## Directions
In the entries below, find the line with "Core 0: SP is" and the line with "Core 0: PE is". Reproduce those two lines and every line between them exactly, and nothing more.

## Recorded information

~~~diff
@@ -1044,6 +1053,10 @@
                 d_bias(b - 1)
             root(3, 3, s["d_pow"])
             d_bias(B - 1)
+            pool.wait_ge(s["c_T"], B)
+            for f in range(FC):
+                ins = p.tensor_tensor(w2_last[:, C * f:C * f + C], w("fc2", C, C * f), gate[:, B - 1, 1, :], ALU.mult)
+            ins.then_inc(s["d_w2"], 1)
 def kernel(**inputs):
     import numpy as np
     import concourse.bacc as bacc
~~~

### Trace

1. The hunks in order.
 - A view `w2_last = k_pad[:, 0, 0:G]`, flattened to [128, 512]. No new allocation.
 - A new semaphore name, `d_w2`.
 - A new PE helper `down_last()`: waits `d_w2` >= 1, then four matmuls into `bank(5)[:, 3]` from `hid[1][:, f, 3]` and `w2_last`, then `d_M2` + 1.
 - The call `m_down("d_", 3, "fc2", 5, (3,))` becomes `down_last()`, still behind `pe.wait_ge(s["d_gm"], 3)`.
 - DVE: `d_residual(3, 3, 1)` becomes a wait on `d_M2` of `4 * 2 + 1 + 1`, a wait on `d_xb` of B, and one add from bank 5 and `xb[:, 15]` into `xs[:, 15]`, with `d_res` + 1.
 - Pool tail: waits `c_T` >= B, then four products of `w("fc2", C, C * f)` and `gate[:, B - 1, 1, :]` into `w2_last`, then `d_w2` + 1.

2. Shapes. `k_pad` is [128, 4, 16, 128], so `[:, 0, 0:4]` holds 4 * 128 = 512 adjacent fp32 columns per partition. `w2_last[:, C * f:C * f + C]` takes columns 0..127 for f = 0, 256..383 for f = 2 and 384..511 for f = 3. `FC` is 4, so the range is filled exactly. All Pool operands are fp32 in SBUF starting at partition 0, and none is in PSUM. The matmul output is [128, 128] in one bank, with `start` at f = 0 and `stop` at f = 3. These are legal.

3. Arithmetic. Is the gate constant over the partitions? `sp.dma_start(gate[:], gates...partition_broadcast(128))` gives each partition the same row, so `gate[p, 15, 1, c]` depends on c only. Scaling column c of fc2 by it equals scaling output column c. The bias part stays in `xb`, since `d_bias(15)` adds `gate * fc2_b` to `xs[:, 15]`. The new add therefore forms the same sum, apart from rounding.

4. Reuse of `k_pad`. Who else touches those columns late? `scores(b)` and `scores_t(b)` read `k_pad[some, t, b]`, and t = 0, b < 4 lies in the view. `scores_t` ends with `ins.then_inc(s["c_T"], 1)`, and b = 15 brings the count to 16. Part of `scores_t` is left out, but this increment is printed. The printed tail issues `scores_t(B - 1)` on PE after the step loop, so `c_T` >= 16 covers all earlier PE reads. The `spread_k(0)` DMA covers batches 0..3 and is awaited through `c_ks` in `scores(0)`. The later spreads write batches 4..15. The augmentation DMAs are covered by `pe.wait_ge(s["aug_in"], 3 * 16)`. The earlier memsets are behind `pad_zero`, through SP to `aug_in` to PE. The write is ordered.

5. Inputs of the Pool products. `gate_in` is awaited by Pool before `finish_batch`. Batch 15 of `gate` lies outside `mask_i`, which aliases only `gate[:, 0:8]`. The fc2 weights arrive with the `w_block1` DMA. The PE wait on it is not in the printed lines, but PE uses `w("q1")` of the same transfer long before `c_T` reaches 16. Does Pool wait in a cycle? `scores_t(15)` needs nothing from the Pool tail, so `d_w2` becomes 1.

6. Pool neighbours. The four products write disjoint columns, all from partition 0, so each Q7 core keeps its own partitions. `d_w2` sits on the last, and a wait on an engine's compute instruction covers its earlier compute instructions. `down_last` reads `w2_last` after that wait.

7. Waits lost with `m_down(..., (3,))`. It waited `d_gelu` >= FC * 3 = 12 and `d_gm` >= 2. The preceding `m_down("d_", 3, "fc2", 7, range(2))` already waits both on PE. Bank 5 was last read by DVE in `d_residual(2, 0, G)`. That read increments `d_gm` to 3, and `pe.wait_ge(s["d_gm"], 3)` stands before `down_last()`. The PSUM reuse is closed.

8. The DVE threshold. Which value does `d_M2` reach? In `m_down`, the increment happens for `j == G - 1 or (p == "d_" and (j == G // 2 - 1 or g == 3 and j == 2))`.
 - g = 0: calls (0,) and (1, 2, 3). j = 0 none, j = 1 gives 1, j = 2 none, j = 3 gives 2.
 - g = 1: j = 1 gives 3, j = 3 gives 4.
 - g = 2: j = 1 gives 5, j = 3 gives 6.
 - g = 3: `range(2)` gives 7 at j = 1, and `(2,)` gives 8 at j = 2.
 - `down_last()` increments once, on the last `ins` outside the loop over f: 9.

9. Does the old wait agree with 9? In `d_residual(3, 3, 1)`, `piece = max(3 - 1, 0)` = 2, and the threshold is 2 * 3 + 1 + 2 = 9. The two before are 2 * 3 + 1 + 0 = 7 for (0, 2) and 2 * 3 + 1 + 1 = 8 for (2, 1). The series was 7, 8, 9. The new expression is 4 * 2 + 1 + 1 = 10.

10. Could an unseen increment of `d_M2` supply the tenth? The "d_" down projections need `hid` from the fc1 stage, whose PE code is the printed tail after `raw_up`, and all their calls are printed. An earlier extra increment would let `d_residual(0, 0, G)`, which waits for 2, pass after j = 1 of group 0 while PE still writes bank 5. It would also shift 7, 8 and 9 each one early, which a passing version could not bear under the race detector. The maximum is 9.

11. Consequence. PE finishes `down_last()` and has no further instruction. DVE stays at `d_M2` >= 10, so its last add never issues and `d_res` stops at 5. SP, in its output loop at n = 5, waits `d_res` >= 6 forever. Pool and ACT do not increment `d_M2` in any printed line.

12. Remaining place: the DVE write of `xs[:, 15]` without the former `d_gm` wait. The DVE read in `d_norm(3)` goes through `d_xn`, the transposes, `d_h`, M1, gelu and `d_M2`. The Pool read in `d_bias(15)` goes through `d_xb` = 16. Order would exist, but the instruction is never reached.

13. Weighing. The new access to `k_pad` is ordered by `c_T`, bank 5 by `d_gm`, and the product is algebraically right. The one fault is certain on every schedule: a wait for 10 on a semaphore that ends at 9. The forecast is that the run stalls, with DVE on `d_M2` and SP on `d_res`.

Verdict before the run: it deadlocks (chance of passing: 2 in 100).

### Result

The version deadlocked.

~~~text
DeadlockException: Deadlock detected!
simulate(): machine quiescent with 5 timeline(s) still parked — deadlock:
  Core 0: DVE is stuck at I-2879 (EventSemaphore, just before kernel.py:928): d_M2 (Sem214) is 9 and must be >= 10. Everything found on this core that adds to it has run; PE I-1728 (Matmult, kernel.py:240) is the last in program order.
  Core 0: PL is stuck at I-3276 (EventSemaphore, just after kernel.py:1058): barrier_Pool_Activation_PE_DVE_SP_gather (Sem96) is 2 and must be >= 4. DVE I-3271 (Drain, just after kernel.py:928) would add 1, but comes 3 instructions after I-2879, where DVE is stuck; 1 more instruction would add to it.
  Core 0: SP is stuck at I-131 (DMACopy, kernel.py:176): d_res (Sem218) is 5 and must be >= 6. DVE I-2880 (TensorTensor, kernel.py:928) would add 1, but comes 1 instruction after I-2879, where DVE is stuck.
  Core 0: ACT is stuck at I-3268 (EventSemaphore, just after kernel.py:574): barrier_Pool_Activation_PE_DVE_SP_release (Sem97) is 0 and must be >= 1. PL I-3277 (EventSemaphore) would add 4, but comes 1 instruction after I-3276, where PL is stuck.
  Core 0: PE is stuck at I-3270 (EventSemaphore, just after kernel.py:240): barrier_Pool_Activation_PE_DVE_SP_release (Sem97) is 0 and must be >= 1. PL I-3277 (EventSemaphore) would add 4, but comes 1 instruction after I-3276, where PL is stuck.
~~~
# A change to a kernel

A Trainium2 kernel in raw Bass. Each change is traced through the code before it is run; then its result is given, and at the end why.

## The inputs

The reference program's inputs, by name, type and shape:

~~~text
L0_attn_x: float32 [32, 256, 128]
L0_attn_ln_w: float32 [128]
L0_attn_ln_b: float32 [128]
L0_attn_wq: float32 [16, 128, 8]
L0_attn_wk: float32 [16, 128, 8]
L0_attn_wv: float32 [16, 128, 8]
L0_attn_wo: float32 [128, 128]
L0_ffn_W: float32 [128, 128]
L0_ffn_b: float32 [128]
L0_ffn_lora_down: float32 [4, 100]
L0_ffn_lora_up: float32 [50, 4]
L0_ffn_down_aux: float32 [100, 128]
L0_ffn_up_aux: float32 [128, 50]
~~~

## Written response
  Core 0: SP is stuck at I-131 (DMACopy, kernel.py:176): d_res (Sem218) is 5 and must be >= 6. DVE I-2880 (TensorTensor, kernel.py:928) would add 1, but comes 1 instruction after I-2879, where DVE is stuck.
  Core 0: ACT is stuck at I-3268 (EventSemaphore, just after kernel.py:574): barrier_Pool_Activation_PE_DVE_SP_release (Sem97) is 0 and must be >= 1. PL I-3277 (EventSemaphore) would add 4, but comes 1 instruction after I-3276, where PL is stuck.
  Core 0: PE is stuck at I-3270 (EventSemaphore, just after kernel.py:240): barrier_Pool_Activation_PE_DVE_SP_release (Sem97) is 0 and must be >= 1. PL I-3277 (EventSemaphore) would add 4, but comes 1 instruction after I-3276, where PL is stuck.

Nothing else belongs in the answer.